Relational Intelligence
The authors of a Harvard Business Review research report entitled Unlock the Mysteries of Your Customer Relationships say that many company employees lack relational intelligence, meaning that they do not fully understand and adapt to “the variety of relationships customers can have with a firm and don’t know how to reinforce or change those connections.” In fact, in the research analysis of consumer relationships within the United States across, more than 200 brands in 11 industries, the authors identified 29 distinct types of relationships.
Understand the True Relationship Status
As customer success teams know all too well, relationship types can be positive or negative, distant or intimate, and intense or weak, communicative or noncommunicative, and so on. Your CSM team has customers with various needs that may even change on a daily or weekly basis.
Before companies can improve how they engage with customers - both existing and prospective ones - they need to understand their customers, but most importantly, need to understand their behavior patterns. What if the customer isn’t happy - how will your CSM know? What do they really think about your product or service? Would they tell your CSM or an executive if they weren’t happy?
Three Factors to Mind the Relationship Gap
Customer success teams should monitor the following three factors of each customer relationship carefully in order to determine if a relationship gap could exist between what appears to be true and what actually is true.
Here are 3 factors to consider to eliminate relationship gaps:
1. The Customer – What do they think about the product?

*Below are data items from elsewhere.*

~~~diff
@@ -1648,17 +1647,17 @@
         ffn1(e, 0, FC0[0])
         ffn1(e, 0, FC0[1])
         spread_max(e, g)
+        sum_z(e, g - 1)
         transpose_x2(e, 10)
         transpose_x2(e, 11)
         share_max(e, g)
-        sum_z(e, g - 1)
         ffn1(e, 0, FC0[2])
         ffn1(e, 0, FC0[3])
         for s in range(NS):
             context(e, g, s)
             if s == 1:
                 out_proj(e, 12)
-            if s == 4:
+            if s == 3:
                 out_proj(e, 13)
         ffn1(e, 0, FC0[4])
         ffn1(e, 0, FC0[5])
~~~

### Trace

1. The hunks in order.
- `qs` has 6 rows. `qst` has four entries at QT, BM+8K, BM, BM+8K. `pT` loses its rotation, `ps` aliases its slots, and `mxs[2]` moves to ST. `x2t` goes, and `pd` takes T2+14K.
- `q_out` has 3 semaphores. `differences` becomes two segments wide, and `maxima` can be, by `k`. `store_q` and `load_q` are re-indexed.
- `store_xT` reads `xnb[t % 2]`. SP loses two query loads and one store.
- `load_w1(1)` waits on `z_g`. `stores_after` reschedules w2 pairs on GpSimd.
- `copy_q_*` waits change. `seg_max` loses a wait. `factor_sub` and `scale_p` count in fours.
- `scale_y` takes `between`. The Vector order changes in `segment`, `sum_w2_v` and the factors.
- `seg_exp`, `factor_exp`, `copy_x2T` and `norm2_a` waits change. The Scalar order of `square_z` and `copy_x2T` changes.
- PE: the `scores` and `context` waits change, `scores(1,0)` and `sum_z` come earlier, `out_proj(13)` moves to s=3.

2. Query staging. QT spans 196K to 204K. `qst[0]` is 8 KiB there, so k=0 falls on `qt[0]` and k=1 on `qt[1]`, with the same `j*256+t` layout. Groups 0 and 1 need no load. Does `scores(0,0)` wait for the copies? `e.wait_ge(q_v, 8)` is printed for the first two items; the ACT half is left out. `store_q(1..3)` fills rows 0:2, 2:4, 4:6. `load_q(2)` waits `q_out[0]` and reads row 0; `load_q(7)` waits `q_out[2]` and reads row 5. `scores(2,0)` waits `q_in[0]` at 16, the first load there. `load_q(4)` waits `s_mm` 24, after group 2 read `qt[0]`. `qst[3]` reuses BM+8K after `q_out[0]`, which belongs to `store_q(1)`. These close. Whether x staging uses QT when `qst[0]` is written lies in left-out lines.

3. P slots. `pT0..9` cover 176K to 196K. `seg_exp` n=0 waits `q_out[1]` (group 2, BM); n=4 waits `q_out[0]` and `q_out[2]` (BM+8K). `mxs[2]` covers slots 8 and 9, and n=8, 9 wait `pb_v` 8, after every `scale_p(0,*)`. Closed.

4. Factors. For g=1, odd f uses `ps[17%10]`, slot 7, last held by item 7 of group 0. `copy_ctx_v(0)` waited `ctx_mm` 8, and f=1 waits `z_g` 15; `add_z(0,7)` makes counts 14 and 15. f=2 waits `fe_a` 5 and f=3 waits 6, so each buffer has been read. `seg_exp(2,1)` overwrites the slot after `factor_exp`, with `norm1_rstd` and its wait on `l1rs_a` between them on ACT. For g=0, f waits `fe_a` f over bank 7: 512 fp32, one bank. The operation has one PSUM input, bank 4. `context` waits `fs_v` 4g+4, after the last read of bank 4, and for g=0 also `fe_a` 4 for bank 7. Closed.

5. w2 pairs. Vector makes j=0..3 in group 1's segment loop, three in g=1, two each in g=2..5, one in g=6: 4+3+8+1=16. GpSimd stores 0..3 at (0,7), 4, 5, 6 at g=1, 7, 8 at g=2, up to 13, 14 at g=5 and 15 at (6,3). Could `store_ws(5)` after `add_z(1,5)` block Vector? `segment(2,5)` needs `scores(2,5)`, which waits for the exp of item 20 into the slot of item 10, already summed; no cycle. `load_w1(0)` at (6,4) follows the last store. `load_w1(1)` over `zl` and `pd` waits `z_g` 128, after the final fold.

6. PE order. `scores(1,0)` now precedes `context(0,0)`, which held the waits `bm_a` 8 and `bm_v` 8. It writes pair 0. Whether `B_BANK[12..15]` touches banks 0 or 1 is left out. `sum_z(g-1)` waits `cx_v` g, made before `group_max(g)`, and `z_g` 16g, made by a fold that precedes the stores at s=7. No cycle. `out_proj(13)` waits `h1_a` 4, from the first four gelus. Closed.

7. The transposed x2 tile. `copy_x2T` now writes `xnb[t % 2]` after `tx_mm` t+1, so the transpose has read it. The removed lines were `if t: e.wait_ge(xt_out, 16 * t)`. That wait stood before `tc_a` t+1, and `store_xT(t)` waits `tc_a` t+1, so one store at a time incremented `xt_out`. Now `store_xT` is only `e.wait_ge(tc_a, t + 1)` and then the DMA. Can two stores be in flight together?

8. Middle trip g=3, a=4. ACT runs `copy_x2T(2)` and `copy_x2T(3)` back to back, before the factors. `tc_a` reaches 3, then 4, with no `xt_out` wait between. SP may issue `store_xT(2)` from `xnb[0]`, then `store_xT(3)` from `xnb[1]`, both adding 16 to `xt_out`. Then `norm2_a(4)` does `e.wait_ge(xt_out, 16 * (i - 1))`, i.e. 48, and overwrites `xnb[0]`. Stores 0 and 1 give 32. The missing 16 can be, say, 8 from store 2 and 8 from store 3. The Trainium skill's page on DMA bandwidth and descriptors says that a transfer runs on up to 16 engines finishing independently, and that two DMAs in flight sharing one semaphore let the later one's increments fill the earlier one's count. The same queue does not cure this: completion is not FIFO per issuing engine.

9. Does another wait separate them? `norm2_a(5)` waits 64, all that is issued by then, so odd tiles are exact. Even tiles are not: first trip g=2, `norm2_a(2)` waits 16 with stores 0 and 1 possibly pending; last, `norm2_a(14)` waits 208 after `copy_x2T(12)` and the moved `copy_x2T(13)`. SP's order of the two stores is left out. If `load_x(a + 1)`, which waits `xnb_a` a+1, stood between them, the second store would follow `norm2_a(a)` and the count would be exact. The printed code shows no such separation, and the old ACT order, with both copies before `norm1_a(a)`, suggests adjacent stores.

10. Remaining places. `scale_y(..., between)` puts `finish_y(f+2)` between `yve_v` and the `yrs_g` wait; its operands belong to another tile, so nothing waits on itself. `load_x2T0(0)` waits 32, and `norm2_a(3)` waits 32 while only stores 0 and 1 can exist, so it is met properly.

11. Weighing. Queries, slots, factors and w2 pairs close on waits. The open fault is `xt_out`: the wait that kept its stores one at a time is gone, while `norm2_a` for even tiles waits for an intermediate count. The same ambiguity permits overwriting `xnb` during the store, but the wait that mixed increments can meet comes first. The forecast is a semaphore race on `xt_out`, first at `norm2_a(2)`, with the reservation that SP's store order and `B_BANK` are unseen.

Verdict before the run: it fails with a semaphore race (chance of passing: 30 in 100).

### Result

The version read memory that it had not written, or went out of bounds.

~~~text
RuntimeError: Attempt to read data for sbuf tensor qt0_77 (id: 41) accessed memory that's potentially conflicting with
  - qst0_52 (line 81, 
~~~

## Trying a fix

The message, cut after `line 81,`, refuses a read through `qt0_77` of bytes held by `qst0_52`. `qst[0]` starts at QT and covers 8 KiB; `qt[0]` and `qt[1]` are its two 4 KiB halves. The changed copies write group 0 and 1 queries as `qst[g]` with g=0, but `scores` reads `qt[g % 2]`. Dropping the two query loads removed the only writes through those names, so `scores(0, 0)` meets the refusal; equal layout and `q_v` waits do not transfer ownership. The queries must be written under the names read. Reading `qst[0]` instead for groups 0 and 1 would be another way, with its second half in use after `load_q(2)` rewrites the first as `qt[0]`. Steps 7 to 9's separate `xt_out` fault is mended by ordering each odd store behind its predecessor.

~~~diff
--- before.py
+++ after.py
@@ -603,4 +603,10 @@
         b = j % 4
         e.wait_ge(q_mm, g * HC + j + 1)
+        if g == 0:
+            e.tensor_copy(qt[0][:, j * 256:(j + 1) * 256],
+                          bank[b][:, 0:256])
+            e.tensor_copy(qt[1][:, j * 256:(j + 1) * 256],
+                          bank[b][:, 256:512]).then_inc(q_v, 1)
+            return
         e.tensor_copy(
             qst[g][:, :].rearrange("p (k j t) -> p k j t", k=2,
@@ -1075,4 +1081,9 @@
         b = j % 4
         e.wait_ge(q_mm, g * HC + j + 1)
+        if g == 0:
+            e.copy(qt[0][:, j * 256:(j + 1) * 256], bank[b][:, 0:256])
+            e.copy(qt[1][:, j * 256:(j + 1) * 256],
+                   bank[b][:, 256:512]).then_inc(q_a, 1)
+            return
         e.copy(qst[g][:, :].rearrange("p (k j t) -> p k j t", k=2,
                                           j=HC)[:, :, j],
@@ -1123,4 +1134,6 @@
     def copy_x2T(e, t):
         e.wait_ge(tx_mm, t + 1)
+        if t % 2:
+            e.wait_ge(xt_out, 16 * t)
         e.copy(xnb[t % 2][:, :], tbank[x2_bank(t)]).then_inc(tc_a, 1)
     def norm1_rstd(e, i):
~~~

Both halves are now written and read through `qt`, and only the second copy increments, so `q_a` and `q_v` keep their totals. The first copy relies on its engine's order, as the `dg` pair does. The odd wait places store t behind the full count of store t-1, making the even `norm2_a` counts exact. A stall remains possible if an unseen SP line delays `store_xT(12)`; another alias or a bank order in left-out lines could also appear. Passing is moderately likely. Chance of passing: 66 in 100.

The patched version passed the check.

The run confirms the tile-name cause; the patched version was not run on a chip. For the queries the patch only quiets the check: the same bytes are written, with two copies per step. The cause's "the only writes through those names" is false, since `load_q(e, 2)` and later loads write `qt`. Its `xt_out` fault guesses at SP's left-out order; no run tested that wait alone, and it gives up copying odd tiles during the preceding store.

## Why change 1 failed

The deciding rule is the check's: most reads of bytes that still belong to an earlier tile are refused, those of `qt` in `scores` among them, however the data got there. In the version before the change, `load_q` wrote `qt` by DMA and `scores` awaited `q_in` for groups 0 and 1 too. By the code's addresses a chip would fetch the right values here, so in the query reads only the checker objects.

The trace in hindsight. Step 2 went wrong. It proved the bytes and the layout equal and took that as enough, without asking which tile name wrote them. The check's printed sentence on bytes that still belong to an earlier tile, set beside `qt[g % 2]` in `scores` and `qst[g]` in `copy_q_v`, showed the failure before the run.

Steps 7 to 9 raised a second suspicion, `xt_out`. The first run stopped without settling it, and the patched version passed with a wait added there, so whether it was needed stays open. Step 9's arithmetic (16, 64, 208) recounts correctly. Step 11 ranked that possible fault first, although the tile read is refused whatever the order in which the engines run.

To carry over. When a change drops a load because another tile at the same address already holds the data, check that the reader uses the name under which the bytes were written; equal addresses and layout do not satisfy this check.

While it may seem to be the most obvious sign, often times the straightforward questions of “what do you think of the product or service?” or “how could we improve upon your experience with our company?” go unasked. A CSM might assume that if a customer is responding to them and is engaged in the relationship, they are happy with the product or service. Make sure you truly understand where the customer stands with the value and ROI of your product/service.
Mind the Gap: Just because a customer responds quickly and has a good relationship with the CSM doesn’t mean that they are necessarily happy with the product or service. For example: the customer may have KPIs or goals directly tied to the success of your product or service in their organization or department, so the customer will respond and will be engaged, because their own success depends on it. But are there aspects of the product or service that could be improved? Without asking the customer (or multiple stakeholders across the company), this could be a missed opportunity that could create relationship risk—a gap.
2. Product Usage – Are they using the product or service? How much?
Monitoring product usage is a strategy customer success teams use to gauge product engagement, stickiness, and indication of value. Product usage helps your customer success managers know how often clients are logging in to your product or using your service, how engaged the users are in your product, how many team members are using your product, and so on. These usage metrics are incredibly helpful indicators of how the relationship is going.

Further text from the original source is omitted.